The following data represent the number of calories per serving and the number of grams of sugar per serving for a random sample of high-protein and moderate-protein energy bars.
$$\begin{array}{cc|cc}
\text { Calories, } \boldsymbol{x} & \text { Sugar, } \boldsymbol{y} & \text { Calories, } \boldsymbol{x} & \text { Sugar, } \boldsymbol{y} \\
\hline 180 & 10 & 270 & 20 \\
\hline 200 & 18 & 320 & 2 \\
\hline 210 & 14 & 110 & 10 \\
\hline 220 & 20 & 180 & 12 \\
\hline 220 & 0 & 200 & 22 \\
\hline 230 & 28 & 220 & 24 \\
\hline 240 & 2 & 230 & 24 \\
\hline \text { Source: Consumer Reports } & &
\end{array}$$
(a) Draw a scatter diagram of the data, treating calorics as the explanatory variable. What type of relation, if any, appears to exist between calories and sugar?
(b) Determine the least-squares regression equation from the sample data.
(c) Compute the standard error of the estimate.

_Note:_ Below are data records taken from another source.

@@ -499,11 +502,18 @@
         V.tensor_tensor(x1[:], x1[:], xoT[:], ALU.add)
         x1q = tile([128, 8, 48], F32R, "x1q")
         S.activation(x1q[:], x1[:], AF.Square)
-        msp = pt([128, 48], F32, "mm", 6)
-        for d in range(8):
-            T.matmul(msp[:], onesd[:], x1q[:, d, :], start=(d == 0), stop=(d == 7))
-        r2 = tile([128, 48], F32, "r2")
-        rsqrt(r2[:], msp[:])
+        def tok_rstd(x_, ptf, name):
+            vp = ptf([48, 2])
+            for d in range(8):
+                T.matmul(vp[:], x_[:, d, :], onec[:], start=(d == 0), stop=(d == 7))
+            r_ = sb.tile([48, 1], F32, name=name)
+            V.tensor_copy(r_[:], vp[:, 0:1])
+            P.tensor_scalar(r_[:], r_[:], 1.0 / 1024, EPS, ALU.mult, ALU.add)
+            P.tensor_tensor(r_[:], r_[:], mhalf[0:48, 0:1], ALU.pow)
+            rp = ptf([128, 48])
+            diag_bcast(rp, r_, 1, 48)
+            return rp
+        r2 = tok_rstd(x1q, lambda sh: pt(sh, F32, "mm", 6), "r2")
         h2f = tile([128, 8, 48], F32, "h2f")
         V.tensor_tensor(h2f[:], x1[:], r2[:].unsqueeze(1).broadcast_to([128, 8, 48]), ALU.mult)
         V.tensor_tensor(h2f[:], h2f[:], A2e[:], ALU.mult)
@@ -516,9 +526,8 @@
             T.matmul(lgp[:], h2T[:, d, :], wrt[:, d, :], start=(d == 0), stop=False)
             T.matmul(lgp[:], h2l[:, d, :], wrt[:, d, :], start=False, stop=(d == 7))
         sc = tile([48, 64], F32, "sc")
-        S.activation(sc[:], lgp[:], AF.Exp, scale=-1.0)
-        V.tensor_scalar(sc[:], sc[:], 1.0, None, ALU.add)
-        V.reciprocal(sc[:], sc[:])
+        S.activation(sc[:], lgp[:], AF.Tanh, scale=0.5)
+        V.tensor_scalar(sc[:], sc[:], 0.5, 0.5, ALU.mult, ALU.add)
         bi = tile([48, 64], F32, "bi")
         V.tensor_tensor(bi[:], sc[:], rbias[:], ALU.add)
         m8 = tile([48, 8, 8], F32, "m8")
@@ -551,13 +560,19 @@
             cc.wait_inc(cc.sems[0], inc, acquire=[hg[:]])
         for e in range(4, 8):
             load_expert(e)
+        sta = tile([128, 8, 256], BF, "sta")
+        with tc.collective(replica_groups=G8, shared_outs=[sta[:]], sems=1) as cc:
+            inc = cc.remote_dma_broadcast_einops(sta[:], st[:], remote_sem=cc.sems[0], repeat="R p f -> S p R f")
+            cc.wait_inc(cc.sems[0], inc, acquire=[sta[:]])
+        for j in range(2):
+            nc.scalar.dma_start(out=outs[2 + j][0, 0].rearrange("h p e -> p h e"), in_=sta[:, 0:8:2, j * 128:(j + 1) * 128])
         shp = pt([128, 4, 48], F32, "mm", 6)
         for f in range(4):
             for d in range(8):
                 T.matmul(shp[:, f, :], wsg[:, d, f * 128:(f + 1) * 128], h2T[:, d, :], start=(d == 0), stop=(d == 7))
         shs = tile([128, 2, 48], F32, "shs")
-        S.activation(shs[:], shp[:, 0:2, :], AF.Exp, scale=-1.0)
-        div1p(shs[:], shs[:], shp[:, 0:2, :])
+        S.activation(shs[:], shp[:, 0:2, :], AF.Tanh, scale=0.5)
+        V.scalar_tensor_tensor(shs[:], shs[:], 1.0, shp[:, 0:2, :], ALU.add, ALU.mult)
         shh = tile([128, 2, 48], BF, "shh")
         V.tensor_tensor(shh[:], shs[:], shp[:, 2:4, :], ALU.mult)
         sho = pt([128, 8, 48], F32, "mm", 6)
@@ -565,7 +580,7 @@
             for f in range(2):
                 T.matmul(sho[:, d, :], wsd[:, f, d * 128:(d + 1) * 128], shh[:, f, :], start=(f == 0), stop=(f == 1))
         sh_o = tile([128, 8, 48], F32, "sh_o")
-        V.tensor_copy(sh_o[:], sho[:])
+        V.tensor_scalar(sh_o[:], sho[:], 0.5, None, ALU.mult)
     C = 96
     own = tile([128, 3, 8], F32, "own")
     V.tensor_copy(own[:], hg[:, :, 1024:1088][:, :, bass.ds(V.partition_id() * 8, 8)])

(d) Determine whether the residuals are normally distributed.
(e) Determine $s_{b}$
(f) If the residuals are normally distributed, test whether a linear relation exists between calories and sugar content at the $\alpha=0.01$ level of significance.
(g) If the residuals are normally distributed, construct a $95 \%$ confidence interval about the slope of the true least-squares regression line.
(h) For a randomly selected energy bar, would you recommend using the least-squares regression line obtained in part (b) to predict the sugar content of the energy bar? Why? What would be a good estimate for the sugar content of the encrgy bar?